Deal Killers... And How to Avoid Them

Almost every transaction to sell a business involves a few obstacles to navigate before reaching the finish line. However, careful planning can help overcome many common last-minute "deal killers," including these four:    

Deal Killer #1: Deal fatigue. 

Perhaps you've heard the saying "Time kills deals." Deal fatigue is real, but we believe that "Time kills deals with an unmotivated buyer or seller." Choose a buyer who has the financial wherewithal to acquire your business and the emotional motivation and commitment to make the transaction happen. 

Deal killer #2. Third-party approvals.  

Some deals require third-parties to approve a transaction before it can close. An uncooperative landlord (what, in New York?) or unwilling minority shareholder could crater a deal. Or perhaps your contracts with clients include anti-assignment clauses that require their consent prior to a sale. Don't wait until the last minute to identify and work with third parties whose approval is required.  

Deal Killer #3. Problems in due diligence. 

An important step in preparing your business for sale is to anticipate questions that may arise as the buyer conducts due diligence. Try to overcome any challenges before the sale, or if that's not possible, notify the buyer early in the process. If a buyer uncovers a business problem in late-stage due diligence, be prepared to quickly dig into the issue, explain what happened, and be flexible regarding a fix.

Deal Killer #4. Last-minute negotiations (typically about non-competes, employment contracts, or working capital). 
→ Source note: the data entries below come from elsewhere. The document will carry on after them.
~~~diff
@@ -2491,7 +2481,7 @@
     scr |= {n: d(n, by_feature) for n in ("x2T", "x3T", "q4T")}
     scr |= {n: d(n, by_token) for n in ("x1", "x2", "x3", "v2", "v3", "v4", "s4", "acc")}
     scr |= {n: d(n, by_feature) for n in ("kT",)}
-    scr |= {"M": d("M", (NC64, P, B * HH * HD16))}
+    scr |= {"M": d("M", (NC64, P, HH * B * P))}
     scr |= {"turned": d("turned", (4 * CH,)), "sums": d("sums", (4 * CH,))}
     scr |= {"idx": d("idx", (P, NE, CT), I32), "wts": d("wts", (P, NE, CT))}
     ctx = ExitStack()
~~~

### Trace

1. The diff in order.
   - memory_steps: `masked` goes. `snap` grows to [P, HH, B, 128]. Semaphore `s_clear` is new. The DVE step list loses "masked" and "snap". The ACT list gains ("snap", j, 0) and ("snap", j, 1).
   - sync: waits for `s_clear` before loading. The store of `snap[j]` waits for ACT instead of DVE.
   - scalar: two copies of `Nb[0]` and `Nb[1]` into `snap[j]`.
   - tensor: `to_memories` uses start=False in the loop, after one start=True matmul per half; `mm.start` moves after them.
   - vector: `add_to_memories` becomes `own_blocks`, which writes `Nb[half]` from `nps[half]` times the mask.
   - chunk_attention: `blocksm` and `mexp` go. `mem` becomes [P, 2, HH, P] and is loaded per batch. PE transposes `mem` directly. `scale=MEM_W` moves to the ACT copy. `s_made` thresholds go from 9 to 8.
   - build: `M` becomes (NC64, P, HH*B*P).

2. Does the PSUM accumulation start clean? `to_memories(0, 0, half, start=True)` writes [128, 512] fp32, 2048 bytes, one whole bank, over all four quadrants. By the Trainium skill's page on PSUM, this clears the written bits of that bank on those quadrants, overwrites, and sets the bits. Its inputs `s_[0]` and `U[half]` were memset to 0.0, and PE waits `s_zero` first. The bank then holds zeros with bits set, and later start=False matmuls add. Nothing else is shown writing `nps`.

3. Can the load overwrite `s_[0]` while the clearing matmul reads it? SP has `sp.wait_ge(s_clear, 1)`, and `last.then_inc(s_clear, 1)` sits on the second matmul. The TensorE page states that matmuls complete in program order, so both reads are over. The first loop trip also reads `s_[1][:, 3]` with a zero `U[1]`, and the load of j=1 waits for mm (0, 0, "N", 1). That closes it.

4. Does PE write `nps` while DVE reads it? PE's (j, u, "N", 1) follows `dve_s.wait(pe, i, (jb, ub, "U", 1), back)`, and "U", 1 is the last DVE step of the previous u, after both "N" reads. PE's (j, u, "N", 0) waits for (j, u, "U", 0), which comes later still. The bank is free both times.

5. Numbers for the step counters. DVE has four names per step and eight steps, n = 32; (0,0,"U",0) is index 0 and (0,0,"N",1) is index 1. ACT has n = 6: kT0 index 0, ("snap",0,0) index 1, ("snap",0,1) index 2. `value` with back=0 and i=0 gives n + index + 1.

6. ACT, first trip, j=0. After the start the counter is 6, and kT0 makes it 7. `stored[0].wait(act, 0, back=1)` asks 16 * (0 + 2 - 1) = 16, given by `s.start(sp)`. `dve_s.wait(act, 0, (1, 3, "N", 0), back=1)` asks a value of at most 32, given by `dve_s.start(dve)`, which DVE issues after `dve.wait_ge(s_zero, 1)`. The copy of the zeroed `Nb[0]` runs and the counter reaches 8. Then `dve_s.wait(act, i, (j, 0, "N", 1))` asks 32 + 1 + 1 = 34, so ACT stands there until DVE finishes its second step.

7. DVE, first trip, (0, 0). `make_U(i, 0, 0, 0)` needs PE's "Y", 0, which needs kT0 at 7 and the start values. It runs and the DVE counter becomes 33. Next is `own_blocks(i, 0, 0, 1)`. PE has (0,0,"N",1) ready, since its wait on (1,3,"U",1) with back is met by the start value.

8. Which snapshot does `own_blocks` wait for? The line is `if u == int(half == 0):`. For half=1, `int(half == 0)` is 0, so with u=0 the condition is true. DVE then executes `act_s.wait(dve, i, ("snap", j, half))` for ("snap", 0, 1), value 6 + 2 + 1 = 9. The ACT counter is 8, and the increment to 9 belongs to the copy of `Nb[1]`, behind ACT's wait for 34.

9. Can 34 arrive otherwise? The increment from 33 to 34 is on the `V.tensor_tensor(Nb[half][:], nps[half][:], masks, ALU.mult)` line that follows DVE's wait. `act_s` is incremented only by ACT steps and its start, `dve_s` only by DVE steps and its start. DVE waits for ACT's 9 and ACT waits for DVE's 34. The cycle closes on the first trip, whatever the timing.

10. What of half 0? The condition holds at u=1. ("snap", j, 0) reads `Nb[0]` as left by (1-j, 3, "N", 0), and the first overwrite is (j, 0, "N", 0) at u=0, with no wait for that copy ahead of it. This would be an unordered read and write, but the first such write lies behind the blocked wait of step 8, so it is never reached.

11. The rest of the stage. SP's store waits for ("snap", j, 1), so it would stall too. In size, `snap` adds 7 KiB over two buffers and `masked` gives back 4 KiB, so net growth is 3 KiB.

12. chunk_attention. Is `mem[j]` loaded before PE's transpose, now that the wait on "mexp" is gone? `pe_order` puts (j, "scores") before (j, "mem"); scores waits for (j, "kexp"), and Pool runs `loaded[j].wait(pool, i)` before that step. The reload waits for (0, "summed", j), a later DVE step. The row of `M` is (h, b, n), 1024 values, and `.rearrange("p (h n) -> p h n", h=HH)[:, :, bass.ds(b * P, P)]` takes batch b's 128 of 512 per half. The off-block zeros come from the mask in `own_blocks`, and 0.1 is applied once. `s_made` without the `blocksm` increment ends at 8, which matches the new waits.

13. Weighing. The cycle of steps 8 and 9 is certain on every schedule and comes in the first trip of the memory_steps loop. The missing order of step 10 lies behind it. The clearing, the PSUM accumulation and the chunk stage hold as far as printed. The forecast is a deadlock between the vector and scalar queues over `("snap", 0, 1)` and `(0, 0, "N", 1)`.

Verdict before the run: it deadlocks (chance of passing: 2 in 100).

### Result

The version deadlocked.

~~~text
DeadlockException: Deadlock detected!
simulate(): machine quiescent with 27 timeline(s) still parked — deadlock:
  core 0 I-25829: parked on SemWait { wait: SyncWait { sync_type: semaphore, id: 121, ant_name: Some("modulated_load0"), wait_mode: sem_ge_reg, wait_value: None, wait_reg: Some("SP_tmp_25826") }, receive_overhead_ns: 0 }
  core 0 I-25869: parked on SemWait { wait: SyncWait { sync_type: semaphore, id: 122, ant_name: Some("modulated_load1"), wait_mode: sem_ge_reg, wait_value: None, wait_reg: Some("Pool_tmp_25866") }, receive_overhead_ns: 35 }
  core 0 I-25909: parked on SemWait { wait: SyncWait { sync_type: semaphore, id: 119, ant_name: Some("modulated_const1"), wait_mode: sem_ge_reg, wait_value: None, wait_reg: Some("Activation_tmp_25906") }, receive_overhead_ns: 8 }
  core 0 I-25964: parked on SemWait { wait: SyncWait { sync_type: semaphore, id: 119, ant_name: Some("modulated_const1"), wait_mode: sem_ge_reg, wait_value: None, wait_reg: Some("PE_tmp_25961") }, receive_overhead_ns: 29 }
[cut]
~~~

The best way to avoid any unwanted negotiations late in the process is to ensure the initial letter of intent (LOI) addresses all meaningful aspects of the transaction. It can be tempting to think, "We'll figure that out later," but don't punt on details in the LOI. If the buyer presents an LOI light on details, work through it until it includes a complete overview of the transaction.

Careful planning, clear communication, and a reasonable approach from everyone involved can help overcome these common challenges, and move a transaction across the finish line.